→ **YOUR INSTRUCTIONS**:
Go through the records and report each line in which the word "gives" occurs.

→ **AVAILABLE DATA**:
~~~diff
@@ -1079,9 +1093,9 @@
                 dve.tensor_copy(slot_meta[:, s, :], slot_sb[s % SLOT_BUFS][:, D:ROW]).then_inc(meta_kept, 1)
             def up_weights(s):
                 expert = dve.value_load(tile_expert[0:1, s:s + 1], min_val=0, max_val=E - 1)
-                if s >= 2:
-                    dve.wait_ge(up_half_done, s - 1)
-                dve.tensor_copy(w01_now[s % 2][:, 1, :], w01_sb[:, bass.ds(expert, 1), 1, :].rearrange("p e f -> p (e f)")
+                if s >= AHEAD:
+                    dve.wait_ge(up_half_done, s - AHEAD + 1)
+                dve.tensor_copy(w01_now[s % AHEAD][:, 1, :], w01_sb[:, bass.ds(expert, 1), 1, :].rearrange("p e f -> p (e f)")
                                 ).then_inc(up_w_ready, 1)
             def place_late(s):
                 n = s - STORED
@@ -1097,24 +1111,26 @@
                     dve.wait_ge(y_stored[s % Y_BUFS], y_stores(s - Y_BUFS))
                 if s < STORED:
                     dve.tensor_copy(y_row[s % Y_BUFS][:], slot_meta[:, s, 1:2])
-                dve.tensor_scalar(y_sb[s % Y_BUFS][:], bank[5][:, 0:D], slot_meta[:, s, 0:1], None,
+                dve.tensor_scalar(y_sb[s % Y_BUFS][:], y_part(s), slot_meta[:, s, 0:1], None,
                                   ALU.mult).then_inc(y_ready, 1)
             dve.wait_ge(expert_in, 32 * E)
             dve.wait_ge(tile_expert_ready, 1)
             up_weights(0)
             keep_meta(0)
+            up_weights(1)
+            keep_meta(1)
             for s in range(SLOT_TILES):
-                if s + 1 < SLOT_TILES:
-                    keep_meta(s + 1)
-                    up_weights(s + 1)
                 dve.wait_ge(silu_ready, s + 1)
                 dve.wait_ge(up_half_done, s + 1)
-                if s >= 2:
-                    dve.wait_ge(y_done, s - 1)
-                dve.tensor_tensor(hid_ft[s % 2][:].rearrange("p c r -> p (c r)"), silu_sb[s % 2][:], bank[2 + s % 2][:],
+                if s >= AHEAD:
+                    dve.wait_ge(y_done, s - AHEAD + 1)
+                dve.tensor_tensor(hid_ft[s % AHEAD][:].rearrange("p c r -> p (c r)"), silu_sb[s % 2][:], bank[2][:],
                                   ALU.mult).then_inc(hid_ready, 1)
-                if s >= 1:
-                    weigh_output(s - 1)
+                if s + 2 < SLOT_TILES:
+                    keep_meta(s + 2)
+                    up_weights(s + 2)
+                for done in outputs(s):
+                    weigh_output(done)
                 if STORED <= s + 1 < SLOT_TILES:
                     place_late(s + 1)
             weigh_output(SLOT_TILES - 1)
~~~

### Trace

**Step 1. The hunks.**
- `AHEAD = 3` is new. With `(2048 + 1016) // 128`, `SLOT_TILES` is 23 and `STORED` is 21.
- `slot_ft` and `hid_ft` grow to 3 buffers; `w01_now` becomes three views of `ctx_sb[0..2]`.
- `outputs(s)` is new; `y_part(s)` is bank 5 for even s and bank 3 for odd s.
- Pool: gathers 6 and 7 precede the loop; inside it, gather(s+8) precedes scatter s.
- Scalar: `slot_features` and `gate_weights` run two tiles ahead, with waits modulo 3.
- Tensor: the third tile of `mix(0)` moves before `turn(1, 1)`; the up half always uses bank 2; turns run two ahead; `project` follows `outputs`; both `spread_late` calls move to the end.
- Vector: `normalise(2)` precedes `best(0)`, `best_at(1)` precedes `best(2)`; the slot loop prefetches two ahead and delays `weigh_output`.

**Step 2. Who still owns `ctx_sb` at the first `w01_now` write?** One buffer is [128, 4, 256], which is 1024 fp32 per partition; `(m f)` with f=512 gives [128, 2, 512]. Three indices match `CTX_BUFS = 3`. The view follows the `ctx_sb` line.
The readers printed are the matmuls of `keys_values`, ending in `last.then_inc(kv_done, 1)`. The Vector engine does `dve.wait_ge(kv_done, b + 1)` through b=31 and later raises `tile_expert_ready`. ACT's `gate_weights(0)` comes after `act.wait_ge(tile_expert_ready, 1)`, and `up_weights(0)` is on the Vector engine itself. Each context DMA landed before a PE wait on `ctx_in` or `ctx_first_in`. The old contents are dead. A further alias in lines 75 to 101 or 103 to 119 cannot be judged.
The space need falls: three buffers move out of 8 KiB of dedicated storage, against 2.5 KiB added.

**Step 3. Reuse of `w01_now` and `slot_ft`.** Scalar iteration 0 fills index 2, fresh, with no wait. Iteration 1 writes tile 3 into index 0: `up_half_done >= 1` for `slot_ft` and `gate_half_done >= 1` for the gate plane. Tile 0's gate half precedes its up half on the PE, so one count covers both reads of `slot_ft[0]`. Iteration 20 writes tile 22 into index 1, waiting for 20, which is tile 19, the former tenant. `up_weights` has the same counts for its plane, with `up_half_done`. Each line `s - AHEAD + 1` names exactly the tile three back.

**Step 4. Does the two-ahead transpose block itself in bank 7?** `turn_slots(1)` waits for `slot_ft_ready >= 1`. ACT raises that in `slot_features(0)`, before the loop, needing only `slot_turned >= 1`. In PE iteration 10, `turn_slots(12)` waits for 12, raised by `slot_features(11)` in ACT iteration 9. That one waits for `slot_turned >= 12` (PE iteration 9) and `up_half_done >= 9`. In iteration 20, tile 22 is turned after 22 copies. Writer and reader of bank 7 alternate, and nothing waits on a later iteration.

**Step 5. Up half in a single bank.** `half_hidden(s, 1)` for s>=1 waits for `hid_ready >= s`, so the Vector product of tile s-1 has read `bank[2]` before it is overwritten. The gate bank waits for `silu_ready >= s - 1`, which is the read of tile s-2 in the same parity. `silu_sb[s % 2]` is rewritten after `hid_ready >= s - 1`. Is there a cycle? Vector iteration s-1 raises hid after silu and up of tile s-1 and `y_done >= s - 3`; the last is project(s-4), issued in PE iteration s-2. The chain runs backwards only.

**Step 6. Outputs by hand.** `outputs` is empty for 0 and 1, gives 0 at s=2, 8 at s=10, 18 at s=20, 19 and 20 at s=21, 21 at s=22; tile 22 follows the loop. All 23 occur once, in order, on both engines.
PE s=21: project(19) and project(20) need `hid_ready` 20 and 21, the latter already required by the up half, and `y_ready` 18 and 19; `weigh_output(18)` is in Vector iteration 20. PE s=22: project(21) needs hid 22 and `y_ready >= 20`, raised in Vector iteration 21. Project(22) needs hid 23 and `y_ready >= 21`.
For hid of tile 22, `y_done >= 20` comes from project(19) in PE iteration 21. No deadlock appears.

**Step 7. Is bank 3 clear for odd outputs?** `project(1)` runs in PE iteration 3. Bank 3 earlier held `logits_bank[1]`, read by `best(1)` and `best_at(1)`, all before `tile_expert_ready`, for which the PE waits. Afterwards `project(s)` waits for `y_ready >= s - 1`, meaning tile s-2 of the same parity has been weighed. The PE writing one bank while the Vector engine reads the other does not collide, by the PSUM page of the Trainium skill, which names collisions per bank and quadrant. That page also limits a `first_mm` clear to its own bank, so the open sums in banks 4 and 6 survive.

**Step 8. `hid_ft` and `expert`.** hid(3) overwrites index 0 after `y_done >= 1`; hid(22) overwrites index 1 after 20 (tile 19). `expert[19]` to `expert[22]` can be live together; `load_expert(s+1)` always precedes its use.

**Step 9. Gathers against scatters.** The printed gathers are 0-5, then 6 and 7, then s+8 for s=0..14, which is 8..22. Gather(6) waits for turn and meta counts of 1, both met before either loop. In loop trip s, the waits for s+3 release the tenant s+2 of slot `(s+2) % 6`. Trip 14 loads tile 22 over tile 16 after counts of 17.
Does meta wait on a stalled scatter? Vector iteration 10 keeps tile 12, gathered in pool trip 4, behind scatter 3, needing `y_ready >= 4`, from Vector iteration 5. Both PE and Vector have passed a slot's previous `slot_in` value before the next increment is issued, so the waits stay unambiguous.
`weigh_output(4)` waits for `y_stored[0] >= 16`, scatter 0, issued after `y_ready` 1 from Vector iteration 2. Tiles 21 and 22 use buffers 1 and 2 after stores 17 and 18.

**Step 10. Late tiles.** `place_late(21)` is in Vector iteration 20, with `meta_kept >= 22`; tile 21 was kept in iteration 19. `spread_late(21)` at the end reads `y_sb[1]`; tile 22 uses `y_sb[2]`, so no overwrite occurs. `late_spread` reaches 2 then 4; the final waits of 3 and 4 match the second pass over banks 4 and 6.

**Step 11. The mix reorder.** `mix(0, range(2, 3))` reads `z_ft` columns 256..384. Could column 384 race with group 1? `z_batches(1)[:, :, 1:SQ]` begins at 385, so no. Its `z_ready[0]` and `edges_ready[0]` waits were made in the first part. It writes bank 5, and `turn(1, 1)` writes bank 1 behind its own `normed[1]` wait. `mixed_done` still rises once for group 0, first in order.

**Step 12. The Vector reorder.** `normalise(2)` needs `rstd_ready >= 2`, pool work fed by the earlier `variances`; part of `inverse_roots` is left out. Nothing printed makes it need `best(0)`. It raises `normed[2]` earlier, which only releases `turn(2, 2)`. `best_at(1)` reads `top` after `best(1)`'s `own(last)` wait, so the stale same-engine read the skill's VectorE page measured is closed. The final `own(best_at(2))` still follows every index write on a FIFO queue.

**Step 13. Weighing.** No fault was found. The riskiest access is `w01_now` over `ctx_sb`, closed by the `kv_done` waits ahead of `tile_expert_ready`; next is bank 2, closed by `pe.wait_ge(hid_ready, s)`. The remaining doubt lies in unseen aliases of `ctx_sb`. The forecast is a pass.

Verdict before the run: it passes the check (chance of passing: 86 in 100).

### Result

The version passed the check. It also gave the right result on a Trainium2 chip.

→ **ANSWER BELOW**:
**Step 2. Who still owns `ctx_sb` at the first `w01_now` write?** One buffer is [128, 4, 256], which is 1024 fp32 per partition; `(m f)` with f=512 gives [128, 2, 512]. Three indices match `CTX_BUFS = 3`. The view follows the `ctx_sb` line.
**Step 6. Outputs by hand.** `outputs` is empty for 0 and 1, gives 0 at s=2, 8 at s=10, 18 at s=20, 19 and 20 at s=21, 21 at s=22; tile 22 follows the loop. All 23 occur once, in order, on both engines.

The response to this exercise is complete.